“But you have a few people in Sardis who have not soiled their garments; and they will walk with Me in white, for they are worthy.” Revelation 3:4 NASB
Soiled – As you may have noticed, I rarely comment on verses from the apocalypse of John. The reason is simple. Apocalyptic literature is a genre filled with deliberately opaque symbols, intended to be applicable to many different circumstances. It is literature designed to provide hope, not timetables. Most Christians do not realize that there are literally thousands of pages of apocalyptic writings from the same period as the Book of Revelation. Such literature was common during the last days of the first century. Christian teaching usually ignores these facts in its attempt to press the symbols into contemporary history. This has been happening for more than a thousand years. Each new generation has believers who are convinced that the writings of John’s vision are about their culture. The whole exegetical project surrounding this nonsense makes me steer clear of Revelation, in spite of the fact that it obviously played an important role in the lives of believers during the time it was written.
But sometimes a verse in Revelation deserves comment from an Hebraic perspective.
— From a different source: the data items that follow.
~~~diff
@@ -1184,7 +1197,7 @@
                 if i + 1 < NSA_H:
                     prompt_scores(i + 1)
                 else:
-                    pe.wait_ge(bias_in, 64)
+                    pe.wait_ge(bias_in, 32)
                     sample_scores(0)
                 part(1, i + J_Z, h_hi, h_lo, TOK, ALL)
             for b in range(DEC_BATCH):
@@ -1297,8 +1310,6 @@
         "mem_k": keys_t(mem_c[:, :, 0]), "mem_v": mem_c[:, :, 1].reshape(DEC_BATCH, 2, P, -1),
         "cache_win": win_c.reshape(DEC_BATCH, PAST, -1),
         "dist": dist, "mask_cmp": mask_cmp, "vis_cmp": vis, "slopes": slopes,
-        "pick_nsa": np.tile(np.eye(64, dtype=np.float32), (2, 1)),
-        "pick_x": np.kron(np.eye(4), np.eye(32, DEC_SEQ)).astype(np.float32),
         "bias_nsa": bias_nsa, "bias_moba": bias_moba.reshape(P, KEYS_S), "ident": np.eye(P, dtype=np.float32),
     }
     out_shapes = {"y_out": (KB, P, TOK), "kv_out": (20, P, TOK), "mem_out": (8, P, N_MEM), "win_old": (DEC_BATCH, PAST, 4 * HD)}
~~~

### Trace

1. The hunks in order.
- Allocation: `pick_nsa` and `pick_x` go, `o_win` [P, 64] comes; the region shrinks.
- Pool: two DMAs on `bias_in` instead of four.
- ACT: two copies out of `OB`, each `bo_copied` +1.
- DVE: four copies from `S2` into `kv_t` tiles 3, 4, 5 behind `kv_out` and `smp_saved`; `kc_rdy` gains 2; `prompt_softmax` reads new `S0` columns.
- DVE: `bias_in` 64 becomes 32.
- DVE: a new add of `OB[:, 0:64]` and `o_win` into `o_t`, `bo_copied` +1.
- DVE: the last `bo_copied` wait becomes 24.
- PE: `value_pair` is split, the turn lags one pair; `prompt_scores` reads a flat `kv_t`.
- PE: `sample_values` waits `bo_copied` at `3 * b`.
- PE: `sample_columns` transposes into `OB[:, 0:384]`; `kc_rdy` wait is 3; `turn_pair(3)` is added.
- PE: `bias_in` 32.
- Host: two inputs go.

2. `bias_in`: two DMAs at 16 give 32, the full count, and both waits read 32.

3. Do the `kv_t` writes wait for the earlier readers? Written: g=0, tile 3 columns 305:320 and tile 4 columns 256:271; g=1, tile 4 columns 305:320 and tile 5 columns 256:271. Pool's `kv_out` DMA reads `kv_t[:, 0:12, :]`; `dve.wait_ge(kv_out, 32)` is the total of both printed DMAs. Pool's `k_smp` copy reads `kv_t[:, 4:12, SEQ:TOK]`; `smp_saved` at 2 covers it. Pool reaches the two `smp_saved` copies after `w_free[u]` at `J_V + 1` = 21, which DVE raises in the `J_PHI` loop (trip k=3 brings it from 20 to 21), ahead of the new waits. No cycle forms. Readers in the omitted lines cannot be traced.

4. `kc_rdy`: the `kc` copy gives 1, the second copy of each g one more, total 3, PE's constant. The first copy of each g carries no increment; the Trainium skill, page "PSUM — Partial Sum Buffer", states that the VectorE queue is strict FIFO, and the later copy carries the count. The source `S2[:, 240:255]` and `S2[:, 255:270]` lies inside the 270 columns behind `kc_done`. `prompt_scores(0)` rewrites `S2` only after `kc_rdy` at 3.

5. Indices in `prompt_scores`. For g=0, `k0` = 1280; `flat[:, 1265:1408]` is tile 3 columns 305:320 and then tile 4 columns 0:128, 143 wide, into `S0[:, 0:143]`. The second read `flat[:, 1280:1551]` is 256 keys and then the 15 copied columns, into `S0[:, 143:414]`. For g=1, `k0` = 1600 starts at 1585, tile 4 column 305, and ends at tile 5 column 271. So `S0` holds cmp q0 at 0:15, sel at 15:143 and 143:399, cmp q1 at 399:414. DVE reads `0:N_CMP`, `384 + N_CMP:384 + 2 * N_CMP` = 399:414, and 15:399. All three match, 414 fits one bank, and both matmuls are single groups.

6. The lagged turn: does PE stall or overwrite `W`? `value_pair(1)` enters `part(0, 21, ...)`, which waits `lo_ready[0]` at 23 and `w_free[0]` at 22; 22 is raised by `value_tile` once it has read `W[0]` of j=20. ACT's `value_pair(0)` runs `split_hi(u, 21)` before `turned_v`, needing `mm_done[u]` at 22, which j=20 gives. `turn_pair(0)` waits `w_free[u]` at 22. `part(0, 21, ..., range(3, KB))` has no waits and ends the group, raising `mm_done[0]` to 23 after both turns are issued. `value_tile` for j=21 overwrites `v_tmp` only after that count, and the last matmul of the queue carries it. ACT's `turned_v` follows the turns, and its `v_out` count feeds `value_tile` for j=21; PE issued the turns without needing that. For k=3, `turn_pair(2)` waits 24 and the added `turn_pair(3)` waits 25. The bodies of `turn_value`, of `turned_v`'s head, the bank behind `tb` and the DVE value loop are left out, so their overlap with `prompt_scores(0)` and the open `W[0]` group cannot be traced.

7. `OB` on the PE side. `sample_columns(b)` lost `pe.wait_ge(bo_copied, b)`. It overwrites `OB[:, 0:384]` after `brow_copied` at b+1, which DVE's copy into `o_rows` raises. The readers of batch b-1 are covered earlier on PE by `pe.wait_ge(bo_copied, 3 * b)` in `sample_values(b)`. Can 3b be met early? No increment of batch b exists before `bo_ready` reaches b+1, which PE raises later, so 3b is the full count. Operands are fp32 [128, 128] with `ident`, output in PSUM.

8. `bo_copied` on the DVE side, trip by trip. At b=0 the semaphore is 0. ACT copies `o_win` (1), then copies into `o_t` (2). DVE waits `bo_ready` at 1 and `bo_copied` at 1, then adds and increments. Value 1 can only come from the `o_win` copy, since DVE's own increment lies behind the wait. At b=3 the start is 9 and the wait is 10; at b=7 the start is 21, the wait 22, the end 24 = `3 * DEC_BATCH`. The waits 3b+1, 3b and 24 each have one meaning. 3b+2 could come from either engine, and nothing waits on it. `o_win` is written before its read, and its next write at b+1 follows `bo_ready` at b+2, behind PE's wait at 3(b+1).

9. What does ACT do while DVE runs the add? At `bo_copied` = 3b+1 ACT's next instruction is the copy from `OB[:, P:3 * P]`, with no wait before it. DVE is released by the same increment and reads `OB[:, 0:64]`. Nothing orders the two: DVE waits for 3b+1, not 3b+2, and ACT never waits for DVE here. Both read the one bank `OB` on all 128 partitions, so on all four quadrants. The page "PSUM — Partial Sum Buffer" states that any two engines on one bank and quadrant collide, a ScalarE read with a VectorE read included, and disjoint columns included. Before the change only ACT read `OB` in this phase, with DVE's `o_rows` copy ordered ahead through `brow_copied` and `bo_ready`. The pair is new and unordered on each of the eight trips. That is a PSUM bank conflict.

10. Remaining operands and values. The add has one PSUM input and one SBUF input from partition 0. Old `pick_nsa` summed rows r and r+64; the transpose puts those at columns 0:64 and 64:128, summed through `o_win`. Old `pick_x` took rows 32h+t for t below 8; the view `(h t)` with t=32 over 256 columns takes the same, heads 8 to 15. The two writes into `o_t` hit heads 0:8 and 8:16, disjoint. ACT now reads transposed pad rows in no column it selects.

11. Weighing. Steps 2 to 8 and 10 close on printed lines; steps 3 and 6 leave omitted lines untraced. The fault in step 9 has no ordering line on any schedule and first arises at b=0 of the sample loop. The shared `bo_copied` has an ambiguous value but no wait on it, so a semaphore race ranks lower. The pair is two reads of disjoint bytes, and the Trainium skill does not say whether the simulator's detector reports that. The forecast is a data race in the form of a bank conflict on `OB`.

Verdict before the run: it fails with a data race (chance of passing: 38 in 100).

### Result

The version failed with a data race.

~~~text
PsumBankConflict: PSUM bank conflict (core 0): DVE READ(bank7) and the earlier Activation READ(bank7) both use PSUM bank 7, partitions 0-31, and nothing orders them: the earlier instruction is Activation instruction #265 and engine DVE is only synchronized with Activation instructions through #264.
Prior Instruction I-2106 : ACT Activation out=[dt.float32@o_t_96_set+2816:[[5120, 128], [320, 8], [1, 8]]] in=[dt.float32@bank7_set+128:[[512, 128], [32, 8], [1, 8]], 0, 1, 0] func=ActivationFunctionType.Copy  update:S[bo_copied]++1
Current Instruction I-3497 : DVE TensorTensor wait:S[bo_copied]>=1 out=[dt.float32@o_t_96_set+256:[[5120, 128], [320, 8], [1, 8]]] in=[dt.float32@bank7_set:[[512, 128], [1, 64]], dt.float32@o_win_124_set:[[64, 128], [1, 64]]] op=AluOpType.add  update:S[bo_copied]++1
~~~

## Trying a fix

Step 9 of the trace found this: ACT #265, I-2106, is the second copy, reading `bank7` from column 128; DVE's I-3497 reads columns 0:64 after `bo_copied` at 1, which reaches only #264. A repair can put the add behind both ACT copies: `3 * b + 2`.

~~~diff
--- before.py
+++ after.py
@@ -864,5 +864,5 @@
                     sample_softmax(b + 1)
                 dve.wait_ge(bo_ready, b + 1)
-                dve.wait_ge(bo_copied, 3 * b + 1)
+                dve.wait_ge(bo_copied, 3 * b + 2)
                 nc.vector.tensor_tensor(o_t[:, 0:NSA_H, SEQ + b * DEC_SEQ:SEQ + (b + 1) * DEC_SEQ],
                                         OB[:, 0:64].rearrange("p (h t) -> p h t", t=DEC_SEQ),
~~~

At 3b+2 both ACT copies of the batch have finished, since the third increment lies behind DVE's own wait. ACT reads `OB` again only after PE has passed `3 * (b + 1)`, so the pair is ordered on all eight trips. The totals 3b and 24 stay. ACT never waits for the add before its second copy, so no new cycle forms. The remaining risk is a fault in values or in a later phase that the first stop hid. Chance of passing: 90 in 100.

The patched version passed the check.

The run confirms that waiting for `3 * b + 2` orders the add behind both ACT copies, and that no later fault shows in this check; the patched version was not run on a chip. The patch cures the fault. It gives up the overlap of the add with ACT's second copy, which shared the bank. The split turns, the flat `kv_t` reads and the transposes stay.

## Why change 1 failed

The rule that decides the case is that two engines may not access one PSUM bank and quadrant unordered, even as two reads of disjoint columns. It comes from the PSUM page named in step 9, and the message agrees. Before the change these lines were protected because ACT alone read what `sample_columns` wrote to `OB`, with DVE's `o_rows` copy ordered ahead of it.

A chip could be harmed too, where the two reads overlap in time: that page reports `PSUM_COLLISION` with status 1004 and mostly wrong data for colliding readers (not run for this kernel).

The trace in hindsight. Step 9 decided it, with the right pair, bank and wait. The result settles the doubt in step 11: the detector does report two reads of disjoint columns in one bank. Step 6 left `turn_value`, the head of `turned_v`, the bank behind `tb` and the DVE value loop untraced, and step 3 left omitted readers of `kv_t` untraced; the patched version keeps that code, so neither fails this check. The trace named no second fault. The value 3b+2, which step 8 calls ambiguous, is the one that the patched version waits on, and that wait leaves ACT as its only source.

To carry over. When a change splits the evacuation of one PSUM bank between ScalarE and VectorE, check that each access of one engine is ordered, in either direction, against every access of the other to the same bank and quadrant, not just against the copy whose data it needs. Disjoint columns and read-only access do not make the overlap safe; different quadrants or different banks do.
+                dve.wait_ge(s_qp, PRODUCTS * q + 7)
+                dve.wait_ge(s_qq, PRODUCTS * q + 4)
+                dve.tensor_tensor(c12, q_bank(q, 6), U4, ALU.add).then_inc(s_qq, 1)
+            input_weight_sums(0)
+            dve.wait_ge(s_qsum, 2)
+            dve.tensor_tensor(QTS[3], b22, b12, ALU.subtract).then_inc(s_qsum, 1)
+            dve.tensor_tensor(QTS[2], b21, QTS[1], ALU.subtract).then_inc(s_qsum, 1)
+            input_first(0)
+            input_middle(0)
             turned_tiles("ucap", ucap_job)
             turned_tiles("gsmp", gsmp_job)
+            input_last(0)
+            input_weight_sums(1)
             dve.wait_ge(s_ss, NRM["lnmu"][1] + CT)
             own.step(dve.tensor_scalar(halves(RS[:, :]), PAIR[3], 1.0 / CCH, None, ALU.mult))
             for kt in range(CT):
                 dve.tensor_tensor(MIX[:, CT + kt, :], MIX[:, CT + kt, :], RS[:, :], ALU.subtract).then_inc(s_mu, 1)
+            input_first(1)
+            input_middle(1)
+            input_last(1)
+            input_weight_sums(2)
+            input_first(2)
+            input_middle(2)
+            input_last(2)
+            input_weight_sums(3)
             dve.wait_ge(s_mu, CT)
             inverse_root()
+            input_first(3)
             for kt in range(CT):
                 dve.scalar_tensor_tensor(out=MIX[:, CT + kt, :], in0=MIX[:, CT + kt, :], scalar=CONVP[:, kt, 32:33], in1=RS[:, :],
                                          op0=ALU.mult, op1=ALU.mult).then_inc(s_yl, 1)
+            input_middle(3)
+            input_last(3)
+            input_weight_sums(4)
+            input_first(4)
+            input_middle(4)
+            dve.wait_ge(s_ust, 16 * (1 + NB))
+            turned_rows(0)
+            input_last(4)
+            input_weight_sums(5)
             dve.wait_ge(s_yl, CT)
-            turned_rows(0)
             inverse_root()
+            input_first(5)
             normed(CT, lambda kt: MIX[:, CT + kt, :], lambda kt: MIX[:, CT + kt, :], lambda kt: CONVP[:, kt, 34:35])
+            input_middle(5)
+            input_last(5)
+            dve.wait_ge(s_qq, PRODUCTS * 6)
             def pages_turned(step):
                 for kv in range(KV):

When John’s vision of the speech of the Anointed One includes a statement about soiled garments, we need to look closely at the implications of such words. Since John writes from an Hebraic point of view, and his work is filled to the brim with symbolic references to the Tanakh and to Jewish practices in the first century, perhaps it is helpful to use this background to examine the meaning of “soiled garments.” The Greek verb is moluno (to defile, to smear with mud or filth – Hebrew tame’). Scholars suggest that this word might have a root in the Greek word for black ink. But we don’t have to look too far to understand what it would mean in Hebrew. To have defiled garments means that I cannot participate in worship at the Temple. Unlike Christian commentary explanations, defilement does not necessarily mean moral sins. In Hebraic thought, there are two kinds of defilement: moral and ritual. Certainly moral sins defile, but such defilement is often not visible to anyone but God. However, some kinds of ritual defilement are physically obvious. Menstruation is one such defilement. It is not sinful, but it is ritual defilement nonetheless. Physical blemishes can defile. Contact with the dead defiles. Contact with certain bodily fluids defiles. Giving birth defiles. Obviously, none of these normal human processes are sins. To suggest that this statement in John’s vision is concerned with moral impurity such as adultery and idolatry is to ignore that obvious connection between outward physical impurity and worship.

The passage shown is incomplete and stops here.